TASK INSTRUCTIONS —
How many lines in the records below contain the word "passes"? Reply with the number alone.
+-------+
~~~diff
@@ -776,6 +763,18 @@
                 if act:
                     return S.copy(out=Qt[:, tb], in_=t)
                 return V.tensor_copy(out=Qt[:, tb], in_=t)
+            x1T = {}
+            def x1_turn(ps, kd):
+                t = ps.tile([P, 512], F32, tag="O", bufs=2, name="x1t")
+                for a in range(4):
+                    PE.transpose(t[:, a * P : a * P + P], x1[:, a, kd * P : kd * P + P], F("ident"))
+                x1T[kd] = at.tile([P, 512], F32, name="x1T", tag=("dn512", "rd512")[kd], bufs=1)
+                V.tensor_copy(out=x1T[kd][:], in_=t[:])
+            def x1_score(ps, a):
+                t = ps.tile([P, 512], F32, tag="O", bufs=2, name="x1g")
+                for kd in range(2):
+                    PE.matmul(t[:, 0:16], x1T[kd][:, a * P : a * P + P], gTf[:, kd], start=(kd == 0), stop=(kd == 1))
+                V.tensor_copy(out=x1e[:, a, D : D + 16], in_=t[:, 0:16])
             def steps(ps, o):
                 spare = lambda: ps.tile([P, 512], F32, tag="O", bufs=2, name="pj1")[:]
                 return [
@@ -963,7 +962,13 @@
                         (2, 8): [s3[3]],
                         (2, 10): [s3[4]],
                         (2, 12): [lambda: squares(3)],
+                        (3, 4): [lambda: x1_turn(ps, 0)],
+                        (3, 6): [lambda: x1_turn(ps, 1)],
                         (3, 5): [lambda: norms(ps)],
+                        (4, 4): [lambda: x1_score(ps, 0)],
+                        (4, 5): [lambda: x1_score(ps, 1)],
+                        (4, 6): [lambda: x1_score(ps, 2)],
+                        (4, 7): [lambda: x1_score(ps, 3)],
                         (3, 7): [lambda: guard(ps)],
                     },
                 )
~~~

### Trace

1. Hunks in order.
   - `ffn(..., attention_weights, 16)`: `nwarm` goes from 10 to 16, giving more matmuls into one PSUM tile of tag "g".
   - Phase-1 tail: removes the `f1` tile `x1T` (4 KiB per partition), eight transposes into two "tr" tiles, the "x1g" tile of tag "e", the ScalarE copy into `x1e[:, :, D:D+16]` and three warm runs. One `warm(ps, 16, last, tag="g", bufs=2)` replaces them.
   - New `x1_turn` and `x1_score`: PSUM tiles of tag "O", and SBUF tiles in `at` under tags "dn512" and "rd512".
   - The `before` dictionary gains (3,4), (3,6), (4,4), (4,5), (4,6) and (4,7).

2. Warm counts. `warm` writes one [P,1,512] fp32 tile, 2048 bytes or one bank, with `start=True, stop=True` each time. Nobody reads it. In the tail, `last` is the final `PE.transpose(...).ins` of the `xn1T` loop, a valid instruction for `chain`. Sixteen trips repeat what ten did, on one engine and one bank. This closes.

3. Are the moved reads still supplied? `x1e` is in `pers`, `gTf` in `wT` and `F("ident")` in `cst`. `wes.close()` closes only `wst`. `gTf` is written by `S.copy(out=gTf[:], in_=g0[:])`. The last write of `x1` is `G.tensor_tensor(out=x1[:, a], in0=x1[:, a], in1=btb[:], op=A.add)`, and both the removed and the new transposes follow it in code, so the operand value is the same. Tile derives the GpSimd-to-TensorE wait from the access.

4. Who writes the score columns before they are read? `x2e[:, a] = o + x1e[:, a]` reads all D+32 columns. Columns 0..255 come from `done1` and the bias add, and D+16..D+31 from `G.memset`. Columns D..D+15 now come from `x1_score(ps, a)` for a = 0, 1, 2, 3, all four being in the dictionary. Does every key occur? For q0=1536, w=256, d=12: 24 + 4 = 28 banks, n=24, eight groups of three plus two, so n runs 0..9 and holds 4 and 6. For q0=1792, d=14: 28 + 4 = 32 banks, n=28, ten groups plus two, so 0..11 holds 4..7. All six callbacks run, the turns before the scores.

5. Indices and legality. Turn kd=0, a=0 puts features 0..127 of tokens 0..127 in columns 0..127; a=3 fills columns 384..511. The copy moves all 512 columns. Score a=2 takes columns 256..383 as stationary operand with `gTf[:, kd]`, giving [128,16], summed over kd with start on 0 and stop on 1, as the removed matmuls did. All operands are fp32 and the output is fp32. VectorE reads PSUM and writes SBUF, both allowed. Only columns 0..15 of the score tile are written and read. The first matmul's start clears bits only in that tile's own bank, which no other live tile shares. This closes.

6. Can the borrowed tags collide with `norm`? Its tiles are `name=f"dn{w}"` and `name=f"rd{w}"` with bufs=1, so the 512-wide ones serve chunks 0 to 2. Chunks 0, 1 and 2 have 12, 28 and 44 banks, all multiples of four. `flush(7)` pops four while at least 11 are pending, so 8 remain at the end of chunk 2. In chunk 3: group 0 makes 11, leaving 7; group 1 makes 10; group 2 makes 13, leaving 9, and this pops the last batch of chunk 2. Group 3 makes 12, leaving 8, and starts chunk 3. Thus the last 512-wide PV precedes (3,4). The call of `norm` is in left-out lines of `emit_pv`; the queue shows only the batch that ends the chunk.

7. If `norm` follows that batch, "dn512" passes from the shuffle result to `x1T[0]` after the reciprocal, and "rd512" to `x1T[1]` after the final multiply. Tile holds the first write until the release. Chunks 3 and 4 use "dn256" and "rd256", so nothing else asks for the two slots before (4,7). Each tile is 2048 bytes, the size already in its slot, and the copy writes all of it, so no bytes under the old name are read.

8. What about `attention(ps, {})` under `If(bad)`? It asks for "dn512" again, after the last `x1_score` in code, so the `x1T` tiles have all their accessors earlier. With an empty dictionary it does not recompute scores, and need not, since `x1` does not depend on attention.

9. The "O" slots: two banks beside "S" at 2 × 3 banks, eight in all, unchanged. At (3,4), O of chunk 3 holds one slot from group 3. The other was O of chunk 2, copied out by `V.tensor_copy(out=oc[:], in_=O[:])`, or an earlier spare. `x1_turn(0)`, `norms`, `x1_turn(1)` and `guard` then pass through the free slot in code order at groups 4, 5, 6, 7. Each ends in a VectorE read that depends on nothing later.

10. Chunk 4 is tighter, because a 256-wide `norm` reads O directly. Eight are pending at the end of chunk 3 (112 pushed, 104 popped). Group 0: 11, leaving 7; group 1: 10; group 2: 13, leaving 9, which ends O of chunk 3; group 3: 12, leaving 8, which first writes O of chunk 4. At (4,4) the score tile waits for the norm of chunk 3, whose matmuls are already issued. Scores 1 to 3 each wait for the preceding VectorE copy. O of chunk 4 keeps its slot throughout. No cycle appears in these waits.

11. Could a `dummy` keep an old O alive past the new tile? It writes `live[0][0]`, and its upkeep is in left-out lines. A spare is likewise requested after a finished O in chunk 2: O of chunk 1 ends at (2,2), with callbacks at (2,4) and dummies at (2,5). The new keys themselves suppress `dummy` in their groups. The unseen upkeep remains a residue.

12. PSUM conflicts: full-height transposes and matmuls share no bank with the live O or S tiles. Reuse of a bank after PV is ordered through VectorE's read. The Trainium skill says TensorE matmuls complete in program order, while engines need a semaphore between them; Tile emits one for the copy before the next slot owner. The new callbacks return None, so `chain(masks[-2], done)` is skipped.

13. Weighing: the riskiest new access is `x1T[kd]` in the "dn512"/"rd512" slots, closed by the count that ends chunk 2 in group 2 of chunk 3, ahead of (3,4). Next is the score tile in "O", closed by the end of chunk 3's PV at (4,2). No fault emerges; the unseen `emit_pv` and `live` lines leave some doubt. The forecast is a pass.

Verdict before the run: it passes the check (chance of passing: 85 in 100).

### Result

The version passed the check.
+-------+
OUTPUT —
2